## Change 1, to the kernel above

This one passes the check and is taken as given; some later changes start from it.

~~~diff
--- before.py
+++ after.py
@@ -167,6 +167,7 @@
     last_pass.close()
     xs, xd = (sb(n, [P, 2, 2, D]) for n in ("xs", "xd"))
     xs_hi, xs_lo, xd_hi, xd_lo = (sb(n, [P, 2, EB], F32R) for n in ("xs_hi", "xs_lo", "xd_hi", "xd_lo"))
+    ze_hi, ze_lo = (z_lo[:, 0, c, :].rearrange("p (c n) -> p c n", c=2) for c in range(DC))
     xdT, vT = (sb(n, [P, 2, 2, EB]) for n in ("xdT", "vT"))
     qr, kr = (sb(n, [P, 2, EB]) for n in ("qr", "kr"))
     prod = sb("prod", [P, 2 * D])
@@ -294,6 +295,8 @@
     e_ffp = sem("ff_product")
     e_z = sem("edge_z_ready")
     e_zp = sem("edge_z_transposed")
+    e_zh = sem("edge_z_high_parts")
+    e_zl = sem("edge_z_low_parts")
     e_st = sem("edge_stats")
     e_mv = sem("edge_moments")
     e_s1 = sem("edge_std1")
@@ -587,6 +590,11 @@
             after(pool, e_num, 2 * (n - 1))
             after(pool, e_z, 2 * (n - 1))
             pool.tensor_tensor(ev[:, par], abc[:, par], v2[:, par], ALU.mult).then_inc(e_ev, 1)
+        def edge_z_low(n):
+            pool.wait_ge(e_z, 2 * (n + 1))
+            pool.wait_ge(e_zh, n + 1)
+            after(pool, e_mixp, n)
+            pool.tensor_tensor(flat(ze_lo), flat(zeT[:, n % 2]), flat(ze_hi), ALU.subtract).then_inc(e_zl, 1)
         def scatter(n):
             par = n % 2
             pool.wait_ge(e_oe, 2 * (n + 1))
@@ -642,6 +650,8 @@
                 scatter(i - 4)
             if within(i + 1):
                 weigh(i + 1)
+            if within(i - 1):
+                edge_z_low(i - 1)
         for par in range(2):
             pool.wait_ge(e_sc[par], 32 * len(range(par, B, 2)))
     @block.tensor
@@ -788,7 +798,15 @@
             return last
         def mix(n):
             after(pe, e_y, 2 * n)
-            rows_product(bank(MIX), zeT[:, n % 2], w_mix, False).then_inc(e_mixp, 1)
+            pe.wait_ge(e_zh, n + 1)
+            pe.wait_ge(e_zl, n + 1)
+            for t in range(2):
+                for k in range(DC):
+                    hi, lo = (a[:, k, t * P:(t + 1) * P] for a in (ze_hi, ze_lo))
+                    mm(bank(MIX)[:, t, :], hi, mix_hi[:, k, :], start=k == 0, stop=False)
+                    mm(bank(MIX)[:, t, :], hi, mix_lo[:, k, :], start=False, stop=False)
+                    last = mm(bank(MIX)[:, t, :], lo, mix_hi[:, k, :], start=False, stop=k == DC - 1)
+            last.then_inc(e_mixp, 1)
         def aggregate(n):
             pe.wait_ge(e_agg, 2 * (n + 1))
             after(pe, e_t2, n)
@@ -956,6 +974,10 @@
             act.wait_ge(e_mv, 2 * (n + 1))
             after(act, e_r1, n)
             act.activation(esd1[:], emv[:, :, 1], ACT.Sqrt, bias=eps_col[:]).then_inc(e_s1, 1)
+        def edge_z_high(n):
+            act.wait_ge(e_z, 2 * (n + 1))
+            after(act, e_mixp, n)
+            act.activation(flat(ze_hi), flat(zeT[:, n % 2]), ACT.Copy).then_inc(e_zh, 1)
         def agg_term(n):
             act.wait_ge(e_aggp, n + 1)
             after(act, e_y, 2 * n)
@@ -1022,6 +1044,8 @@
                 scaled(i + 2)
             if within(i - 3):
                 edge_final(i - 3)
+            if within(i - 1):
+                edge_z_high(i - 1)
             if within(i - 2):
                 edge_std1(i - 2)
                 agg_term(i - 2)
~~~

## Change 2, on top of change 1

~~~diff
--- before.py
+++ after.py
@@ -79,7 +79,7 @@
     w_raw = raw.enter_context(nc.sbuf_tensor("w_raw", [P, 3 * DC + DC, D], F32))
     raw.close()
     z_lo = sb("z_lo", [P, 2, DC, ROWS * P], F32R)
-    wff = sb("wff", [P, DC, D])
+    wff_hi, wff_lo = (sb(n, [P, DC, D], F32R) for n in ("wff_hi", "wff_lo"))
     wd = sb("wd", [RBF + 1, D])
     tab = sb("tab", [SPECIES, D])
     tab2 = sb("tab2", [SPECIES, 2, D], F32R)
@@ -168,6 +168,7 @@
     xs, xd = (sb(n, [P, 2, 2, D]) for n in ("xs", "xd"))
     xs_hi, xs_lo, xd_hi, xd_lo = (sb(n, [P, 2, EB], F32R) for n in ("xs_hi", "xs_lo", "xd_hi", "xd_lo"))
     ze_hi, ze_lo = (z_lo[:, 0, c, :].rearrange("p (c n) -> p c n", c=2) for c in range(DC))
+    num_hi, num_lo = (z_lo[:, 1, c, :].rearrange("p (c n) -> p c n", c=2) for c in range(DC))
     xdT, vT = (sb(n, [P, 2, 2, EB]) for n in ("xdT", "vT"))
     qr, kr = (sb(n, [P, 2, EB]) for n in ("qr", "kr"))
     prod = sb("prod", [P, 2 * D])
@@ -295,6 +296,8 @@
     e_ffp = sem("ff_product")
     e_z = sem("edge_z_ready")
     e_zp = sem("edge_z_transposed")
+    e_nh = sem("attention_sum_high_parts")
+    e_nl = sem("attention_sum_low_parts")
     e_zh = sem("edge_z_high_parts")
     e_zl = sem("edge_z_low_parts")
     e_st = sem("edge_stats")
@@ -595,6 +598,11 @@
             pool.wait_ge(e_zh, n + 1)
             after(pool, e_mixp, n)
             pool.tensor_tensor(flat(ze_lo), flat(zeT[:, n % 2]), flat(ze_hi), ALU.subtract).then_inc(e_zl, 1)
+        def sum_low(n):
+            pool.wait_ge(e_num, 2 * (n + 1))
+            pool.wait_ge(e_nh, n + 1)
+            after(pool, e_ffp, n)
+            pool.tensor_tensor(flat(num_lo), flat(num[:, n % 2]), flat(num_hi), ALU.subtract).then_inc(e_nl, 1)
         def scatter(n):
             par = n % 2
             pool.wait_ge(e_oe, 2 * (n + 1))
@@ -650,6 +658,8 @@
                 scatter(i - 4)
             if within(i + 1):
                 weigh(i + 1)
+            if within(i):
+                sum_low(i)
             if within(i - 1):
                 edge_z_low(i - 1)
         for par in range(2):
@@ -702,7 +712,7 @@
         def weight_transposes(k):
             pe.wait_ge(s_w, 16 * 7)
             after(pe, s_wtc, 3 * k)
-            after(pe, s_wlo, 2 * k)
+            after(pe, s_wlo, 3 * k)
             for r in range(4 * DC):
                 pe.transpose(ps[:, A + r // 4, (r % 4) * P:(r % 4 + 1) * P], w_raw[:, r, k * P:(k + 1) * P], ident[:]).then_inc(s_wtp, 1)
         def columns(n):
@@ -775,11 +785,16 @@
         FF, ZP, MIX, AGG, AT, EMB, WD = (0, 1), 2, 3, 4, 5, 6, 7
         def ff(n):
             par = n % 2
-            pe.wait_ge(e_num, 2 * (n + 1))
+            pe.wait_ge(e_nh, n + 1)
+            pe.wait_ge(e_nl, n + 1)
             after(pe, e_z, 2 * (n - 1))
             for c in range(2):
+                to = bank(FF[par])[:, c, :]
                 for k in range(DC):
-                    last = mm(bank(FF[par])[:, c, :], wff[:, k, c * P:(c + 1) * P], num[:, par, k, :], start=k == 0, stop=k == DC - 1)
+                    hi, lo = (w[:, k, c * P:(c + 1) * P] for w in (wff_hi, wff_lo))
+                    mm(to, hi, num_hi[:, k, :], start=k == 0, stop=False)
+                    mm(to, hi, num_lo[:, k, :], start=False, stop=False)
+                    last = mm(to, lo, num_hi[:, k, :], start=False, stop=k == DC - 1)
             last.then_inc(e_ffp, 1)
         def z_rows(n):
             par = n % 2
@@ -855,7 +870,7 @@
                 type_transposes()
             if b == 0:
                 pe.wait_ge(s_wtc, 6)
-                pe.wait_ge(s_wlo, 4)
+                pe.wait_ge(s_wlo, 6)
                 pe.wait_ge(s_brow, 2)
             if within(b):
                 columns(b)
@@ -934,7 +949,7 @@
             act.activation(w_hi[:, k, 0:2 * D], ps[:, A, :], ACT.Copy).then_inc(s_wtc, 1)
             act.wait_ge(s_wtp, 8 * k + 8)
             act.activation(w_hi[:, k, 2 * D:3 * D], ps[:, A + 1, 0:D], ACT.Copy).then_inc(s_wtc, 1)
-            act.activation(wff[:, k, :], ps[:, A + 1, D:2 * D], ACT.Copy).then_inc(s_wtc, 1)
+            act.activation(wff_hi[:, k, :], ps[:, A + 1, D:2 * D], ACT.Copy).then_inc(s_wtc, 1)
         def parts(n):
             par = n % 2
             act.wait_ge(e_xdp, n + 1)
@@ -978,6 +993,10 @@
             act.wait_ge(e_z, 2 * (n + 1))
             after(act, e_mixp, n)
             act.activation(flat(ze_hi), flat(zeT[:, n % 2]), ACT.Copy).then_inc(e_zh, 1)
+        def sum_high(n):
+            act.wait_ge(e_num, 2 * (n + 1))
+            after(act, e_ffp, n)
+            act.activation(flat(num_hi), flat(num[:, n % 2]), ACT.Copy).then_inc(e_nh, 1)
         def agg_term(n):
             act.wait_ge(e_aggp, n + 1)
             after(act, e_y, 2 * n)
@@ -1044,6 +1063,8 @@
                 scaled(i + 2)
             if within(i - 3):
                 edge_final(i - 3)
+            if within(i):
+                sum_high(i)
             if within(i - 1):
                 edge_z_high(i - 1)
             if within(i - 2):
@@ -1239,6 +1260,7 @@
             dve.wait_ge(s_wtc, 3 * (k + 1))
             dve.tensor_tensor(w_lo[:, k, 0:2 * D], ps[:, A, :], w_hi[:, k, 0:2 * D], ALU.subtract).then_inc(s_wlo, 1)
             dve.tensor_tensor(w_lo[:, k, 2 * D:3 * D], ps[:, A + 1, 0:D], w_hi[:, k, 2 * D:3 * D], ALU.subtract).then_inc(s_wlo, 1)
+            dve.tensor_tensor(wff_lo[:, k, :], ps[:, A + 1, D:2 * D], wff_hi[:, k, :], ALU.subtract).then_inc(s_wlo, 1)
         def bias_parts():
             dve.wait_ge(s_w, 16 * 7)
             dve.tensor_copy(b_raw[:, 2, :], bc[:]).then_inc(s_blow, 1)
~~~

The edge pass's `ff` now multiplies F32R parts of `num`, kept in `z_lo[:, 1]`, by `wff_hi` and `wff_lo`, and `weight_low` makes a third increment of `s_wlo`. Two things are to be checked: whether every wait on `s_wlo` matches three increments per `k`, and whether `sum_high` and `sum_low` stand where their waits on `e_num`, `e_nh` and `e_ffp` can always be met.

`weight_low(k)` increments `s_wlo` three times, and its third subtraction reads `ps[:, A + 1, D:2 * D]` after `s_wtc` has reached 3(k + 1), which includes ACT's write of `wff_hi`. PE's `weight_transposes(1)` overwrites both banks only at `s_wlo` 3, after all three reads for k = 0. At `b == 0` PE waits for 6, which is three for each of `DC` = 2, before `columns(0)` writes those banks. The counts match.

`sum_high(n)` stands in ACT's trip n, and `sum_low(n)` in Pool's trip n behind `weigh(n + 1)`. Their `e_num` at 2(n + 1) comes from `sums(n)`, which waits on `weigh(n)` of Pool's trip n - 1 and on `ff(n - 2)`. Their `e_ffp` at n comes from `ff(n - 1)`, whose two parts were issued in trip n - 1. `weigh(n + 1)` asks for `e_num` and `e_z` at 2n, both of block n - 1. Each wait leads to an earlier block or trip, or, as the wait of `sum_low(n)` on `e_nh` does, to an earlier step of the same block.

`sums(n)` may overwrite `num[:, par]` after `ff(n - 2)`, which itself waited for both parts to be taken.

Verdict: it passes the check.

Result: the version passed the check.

What needs to be done: Return only the stretch of the material above from the line holding "pool.wait_ge(e_sc[par], 32 *" through the line holding "mix_hi[:, k, :], start=k == 0, stop=False)", copied exactly.

Solved exercise:
             pool.wait_ge(e_sc[par], 32 * len(range(par, B, 2)))
     @block.tensor
@@ -788,7 +798,15 @@
             return last
         def mix(n):
             after(pe, e_y, 2 * n)
-            rows_product(bank(MIX), zeT[:, n % 2], w_mix, False).then_inc(e_mixp, 1)
+            pe.wait_ge(e_zh, n + 1)
+            pe.wait_ge(e_zl, n + 1)
+            for t in range(2):
+                for k in range(DC):
+                    hi, lo = (a[:, k, t * P:(t + 1) * P] for a in (ze_hi, ze_lo))
+                    mm(bank(MIX)[:, t, :], hi, mix_hi[:, k, :], start=k == 0, stop=False)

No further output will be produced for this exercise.